Items listed in a dataset:
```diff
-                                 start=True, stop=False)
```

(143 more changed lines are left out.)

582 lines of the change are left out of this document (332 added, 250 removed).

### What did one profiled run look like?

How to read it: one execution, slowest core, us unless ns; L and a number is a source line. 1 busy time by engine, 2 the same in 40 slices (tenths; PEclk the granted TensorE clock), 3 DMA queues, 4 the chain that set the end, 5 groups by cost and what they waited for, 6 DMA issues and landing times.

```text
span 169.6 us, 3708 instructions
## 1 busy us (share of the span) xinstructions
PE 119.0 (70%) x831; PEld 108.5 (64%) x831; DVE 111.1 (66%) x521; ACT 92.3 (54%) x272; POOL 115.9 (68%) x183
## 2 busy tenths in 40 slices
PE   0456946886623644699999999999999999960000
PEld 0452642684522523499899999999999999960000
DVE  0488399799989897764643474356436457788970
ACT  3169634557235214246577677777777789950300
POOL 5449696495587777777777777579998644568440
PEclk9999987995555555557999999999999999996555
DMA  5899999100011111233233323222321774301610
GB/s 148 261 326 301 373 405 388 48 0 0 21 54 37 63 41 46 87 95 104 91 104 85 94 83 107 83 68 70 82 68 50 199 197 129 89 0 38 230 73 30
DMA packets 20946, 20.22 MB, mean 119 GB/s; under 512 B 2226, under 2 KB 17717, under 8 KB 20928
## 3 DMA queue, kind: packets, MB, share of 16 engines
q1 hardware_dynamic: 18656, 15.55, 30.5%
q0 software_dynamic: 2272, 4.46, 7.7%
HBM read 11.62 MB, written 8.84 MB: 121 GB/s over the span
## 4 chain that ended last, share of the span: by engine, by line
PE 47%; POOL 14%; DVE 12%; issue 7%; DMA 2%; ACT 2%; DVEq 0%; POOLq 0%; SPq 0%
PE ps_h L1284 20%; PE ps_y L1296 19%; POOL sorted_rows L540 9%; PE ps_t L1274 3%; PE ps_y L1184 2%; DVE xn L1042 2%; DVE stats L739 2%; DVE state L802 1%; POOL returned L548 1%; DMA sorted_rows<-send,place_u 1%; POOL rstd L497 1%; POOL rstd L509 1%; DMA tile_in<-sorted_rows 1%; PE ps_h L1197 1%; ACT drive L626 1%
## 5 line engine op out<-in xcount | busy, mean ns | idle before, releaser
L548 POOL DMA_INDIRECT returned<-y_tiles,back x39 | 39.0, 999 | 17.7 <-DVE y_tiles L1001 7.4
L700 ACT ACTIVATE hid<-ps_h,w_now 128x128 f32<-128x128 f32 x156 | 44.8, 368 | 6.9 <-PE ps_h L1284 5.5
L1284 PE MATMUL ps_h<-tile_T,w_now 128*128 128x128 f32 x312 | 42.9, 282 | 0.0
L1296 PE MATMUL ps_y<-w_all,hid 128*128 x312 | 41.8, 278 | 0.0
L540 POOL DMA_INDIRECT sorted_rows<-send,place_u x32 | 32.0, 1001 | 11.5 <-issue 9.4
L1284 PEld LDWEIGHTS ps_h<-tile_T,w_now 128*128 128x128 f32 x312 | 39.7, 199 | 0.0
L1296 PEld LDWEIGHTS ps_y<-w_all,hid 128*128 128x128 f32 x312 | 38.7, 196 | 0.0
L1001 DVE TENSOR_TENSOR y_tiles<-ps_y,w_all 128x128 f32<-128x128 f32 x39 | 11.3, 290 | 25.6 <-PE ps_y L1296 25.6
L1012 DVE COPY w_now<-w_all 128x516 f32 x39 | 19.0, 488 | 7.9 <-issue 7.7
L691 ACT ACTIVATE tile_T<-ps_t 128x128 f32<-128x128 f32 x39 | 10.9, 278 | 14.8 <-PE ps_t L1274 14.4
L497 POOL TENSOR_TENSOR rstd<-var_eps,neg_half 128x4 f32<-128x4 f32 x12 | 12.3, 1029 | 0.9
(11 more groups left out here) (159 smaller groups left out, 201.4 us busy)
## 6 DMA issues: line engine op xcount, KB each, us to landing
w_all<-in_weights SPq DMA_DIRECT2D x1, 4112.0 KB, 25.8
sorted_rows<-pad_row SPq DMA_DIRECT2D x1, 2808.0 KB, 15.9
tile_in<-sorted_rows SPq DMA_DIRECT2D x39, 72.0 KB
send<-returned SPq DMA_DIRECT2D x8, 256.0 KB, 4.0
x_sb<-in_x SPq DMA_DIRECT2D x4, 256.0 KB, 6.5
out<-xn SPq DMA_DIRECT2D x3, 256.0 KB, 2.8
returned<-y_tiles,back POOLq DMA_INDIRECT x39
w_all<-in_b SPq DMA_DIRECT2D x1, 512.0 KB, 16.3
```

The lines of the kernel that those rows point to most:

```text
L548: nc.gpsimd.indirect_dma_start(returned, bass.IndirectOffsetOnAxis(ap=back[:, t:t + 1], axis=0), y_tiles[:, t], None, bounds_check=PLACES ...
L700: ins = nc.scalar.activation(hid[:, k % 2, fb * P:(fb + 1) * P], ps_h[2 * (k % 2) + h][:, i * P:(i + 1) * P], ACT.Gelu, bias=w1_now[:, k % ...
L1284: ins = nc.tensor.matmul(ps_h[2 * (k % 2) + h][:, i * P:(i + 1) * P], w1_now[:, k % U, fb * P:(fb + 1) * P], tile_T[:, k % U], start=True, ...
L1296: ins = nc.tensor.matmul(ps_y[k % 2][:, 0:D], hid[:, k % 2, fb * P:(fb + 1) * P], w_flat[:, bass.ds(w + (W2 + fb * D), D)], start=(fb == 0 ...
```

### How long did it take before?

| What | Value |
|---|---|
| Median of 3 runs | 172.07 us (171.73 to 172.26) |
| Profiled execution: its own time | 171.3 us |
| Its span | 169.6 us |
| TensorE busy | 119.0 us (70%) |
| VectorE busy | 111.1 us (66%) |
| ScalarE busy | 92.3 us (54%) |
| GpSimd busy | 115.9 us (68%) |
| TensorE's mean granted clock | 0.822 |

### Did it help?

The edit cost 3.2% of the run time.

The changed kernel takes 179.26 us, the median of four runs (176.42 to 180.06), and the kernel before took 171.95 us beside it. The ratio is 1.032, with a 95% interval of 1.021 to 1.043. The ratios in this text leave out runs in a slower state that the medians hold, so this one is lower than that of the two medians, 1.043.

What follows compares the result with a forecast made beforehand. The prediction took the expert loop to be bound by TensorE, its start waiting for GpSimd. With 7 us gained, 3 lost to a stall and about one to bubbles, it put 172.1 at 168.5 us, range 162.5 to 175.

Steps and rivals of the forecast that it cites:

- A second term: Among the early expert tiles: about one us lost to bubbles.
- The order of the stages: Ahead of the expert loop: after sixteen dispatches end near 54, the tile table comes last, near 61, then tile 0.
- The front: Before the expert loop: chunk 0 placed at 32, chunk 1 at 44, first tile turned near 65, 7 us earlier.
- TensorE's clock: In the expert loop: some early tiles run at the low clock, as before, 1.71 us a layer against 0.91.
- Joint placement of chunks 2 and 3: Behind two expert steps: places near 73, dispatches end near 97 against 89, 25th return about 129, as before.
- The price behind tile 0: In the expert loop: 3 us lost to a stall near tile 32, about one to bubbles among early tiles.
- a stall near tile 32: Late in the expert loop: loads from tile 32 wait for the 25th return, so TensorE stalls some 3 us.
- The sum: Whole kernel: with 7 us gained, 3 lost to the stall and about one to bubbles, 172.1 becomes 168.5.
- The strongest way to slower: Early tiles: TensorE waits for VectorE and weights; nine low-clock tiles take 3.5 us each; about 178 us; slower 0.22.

ACTIVITY:
Copy every line in the records above that contains the word "more".

ANSWER AREA:
(143 more changed lines are left out.)
(11 more groups left out here) (159 smaller groups left out, 201.4 us busy)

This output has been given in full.